# What you are asked to do:
In the data below, find the line that contains "ks = jax.random.split(key, 8)" and the line that contains "sI = 1.0 / np.sqrt(I)". Copy both, plus every line between them, exactly.

# Data records:

# # # # #

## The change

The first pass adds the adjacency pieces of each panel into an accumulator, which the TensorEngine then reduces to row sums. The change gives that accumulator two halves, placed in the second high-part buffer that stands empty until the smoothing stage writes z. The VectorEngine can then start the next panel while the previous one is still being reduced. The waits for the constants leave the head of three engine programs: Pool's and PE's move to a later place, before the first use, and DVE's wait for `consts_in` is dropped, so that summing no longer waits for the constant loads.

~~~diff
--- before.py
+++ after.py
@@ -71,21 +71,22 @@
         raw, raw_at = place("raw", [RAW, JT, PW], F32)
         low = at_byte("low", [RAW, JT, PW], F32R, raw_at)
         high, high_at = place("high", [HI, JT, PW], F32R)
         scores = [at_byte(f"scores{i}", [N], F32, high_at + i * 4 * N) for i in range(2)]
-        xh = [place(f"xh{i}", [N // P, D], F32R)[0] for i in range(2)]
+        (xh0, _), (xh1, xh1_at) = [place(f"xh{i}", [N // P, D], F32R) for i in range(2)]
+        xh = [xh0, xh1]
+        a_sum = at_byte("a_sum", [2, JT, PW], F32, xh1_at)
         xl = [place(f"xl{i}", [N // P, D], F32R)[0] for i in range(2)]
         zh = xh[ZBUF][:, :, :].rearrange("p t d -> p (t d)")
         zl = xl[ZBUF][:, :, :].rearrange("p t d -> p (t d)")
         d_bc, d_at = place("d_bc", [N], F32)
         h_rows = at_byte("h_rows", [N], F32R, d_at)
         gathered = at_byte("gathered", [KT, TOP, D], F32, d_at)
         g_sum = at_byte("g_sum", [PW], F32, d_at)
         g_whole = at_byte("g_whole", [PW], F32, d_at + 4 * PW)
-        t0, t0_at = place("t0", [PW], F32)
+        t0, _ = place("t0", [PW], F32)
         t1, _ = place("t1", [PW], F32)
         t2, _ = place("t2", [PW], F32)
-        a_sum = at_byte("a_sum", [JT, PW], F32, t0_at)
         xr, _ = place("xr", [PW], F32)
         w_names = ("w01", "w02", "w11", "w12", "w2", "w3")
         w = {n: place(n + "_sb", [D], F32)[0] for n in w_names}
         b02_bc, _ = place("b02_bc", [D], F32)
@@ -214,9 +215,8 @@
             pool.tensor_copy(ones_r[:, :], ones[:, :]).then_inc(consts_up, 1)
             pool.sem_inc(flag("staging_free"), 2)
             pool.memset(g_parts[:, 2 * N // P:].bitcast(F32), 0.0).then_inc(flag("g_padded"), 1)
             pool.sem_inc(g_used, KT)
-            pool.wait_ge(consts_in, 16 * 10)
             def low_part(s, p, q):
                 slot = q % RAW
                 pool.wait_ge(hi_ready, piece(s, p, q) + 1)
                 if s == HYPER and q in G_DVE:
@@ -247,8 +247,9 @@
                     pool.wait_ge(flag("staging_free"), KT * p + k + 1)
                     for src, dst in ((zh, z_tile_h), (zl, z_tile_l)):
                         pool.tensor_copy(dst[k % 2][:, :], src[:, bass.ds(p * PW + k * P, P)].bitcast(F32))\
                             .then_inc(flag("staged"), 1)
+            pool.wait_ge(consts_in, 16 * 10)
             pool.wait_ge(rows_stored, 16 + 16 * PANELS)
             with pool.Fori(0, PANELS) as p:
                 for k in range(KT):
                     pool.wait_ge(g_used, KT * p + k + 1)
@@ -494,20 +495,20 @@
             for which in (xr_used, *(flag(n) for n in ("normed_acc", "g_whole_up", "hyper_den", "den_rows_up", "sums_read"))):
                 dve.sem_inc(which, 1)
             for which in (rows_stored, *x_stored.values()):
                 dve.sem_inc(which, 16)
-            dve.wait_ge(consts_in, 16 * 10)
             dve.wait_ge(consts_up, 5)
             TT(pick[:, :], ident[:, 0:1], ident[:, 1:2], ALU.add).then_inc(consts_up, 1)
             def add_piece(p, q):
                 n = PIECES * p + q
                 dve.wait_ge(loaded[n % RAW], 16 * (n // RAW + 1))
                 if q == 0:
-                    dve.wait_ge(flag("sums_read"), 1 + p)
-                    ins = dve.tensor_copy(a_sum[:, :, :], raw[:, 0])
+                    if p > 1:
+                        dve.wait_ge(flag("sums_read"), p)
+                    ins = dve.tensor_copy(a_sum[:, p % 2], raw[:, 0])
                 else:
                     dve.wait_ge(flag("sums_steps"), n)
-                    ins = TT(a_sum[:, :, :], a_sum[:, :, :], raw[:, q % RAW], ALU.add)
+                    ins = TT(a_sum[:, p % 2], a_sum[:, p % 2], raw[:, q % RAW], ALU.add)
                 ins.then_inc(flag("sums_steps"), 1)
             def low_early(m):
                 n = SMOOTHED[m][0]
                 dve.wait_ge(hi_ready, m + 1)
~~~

# # # # #

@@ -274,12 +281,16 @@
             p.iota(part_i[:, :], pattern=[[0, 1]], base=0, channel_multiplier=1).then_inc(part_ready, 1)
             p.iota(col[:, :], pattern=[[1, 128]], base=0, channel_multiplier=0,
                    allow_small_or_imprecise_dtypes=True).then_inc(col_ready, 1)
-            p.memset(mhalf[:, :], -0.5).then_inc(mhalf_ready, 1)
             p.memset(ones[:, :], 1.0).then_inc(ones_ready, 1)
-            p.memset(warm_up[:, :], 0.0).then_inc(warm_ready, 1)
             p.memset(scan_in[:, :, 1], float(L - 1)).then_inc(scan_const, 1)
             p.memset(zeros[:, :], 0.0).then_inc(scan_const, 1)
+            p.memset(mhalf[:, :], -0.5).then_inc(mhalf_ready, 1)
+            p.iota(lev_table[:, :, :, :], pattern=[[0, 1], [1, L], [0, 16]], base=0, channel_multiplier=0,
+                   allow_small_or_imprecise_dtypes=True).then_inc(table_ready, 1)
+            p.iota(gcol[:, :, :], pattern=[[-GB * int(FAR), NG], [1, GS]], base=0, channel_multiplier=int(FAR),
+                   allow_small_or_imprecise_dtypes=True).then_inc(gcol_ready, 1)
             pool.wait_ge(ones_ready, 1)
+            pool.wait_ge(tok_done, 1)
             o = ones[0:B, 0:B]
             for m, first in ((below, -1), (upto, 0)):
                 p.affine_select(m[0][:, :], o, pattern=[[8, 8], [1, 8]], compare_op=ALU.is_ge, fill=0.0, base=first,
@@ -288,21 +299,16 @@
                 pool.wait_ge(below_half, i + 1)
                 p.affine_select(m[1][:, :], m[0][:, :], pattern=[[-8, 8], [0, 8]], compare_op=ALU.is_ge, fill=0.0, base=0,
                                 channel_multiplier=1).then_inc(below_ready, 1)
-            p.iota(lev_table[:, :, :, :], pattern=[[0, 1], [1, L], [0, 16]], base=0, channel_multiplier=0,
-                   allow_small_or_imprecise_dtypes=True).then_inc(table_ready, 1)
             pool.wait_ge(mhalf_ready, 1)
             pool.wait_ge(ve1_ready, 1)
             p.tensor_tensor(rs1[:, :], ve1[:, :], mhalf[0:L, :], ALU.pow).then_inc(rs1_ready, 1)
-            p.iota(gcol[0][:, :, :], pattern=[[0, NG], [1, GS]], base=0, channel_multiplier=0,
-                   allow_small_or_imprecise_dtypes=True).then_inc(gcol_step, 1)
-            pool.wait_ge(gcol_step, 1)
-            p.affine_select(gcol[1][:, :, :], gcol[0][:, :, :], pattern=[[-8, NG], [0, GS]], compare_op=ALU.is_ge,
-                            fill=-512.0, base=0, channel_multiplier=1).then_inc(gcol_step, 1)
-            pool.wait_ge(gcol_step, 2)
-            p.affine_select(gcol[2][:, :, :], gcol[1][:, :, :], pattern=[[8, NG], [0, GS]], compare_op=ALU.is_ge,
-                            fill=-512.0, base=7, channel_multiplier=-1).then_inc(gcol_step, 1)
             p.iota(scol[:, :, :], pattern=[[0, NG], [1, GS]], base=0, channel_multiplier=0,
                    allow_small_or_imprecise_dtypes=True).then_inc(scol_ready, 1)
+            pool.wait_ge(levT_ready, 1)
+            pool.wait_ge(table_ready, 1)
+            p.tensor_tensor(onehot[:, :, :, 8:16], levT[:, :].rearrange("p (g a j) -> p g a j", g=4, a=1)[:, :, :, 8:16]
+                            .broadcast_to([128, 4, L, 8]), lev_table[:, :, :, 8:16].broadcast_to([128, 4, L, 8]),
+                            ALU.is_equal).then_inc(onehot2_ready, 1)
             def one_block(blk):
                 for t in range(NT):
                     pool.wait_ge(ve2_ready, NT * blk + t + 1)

# # # # #

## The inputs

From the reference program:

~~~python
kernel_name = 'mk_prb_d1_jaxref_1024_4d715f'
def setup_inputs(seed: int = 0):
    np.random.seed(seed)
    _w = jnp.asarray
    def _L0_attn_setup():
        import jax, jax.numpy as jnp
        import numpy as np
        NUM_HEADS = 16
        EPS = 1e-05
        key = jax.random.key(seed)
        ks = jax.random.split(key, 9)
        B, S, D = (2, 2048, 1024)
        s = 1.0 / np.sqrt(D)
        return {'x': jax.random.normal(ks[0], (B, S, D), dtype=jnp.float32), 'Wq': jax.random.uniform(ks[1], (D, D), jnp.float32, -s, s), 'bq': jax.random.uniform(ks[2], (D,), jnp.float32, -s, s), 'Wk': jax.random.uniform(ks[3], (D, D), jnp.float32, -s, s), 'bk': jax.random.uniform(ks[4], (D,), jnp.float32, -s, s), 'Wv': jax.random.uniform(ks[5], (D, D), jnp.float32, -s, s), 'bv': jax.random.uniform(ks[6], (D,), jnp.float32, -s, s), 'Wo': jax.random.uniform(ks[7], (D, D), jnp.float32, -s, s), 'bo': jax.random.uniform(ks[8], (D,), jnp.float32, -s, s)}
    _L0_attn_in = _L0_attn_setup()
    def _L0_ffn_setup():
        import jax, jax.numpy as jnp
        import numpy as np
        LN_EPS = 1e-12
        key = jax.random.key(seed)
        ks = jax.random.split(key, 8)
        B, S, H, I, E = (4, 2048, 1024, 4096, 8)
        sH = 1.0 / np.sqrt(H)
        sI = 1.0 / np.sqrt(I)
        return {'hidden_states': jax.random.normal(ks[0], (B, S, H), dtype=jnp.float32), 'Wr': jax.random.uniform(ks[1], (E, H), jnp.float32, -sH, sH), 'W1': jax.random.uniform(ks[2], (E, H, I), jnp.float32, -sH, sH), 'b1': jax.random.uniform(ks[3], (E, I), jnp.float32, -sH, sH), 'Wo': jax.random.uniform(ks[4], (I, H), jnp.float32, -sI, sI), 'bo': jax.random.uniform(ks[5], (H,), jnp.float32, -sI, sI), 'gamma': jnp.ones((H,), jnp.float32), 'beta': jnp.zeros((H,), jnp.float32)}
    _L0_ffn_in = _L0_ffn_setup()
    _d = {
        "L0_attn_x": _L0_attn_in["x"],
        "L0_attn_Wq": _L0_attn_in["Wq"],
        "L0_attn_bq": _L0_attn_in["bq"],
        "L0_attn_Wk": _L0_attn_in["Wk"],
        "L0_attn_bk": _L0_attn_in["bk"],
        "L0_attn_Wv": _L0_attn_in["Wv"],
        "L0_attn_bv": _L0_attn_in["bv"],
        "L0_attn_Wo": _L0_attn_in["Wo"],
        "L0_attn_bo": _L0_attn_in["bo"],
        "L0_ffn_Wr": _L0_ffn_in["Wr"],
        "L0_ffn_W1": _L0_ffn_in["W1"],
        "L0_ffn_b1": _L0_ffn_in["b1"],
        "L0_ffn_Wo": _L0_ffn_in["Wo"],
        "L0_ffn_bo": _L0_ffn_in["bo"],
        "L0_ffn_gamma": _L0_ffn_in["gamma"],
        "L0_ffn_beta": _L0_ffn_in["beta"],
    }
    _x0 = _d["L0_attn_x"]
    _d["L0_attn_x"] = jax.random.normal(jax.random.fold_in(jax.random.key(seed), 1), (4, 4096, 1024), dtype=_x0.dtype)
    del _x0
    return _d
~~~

# # # # #

# Response:
        ks = jax.random.split(key, 8)
        B, S, H, I, E = (4, 2048, 1024, 4096, 8)
        sH = 1.0 / np.sqrt(H)
        sI = 1.0 / np.sqrt(I)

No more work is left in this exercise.